The test ran on a 1TB disk @7.2K RPM.
The workload was run in order to simulate RBD objects writes. The fio template used is the following:
[global] ioengine=libaio invalidate=1 ramp_time=5 exec_prerun="echo 3 > /proc/sys/vm/drop_caches" iodepth=1 runtime=300 time_based direct=1 bs=4m filename=/dev/sdb1 [seq-write] stonewall rw=write [seq-read] stonewall rw=read
Below the FIO results:
seq-write: (groupid=0, jobs=1): err= 0: pid=4230 write: io=44900MB, bw=153016KB/s, iops=37 , runt=300475msec seq-read: (groupid=2, jobs=1): err= 0: pid=4272 read : io=48204MB, bw=164268KB/s, iops=40 , runt=300490msec
The bandwidth announced by FIO was 149.4MB/sec for the sequential writes and 160.4MB/sec for the sequential reads.
Then, I compared my RAW results with a Ceph IO:
1 2 3 4
So basically 138.4MB/sec from the ceph osd bench against 149.4MB/sec for FIO. I would say that’s fine since FIO ran for 43GB and the ceph osd bench only wrote 1GB.
Finally, I ran a write RADOS bench locally with a concurrency of 1 on a pool with a replica size of 1 during 300 seconds. Basically, all the IOs were send one by one, each time waiting for the OSD ack.
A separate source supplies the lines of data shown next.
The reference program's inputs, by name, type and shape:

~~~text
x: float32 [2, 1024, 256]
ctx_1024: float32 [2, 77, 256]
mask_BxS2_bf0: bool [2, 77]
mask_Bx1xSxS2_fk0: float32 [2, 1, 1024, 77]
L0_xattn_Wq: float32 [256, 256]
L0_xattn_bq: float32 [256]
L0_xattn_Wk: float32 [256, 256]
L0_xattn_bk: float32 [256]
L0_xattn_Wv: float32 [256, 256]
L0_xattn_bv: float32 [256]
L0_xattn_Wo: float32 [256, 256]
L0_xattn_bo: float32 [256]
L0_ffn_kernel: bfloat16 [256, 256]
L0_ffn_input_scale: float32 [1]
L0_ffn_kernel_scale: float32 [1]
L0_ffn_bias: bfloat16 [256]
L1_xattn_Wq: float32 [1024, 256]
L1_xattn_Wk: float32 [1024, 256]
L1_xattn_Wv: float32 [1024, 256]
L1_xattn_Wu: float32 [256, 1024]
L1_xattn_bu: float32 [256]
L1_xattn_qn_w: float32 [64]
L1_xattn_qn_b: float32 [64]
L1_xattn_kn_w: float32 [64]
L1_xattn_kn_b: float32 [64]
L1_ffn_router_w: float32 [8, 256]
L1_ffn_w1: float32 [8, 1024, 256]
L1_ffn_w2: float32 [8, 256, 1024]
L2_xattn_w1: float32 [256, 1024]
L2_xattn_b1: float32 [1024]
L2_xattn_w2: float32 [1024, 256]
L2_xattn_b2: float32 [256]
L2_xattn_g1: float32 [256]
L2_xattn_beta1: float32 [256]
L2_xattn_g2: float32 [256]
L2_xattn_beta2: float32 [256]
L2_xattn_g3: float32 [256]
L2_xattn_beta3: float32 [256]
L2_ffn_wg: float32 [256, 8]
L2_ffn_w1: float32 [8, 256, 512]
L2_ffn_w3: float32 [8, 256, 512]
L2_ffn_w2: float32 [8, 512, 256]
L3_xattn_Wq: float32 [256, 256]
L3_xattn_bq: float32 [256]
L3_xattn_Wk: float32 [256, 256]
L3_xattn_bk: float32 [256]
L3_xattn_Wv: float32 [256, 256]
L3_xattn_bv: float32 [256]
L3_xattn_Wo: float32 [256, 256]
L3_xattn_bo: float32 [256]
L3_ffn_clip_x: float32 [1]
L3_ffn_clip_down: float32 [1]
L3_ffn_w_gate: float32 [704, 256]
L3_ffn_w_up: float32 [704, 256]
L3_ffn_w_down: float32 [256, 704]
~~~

A single object write with a replica of 1 leads to 2 IOs:
- Client sends his request to the primary OSD
- First IO is written to the Ceph journal with o_direct and aio
- The filestore flushes the IO to the backend fs with buffered IO
The command I used:
Total time run: 300.097605 Total writes made: 6188 Write size: 4194304 Bandwidth (MB/sec): 82.480 Stddev Bandwidth: 8.39157 Max bandwidth (MB/sec): 100 Min bandwidth (MB/sec): 0 Average Latency: 0.0484891 Stddev Latency: 0.0146481 Max latency: 0.329817 Min latency: 0.029509
As far as I saw, the difference between the RAW results (FIO runs) and the ceph osd tell wasn’t that big, which is quite normal in the end. The RADOS bench wasn’t that bad as well, the impact on the drive is less than expected. Just keep in mind that the test was run locally, thus no network communications were involved and only one replica was set.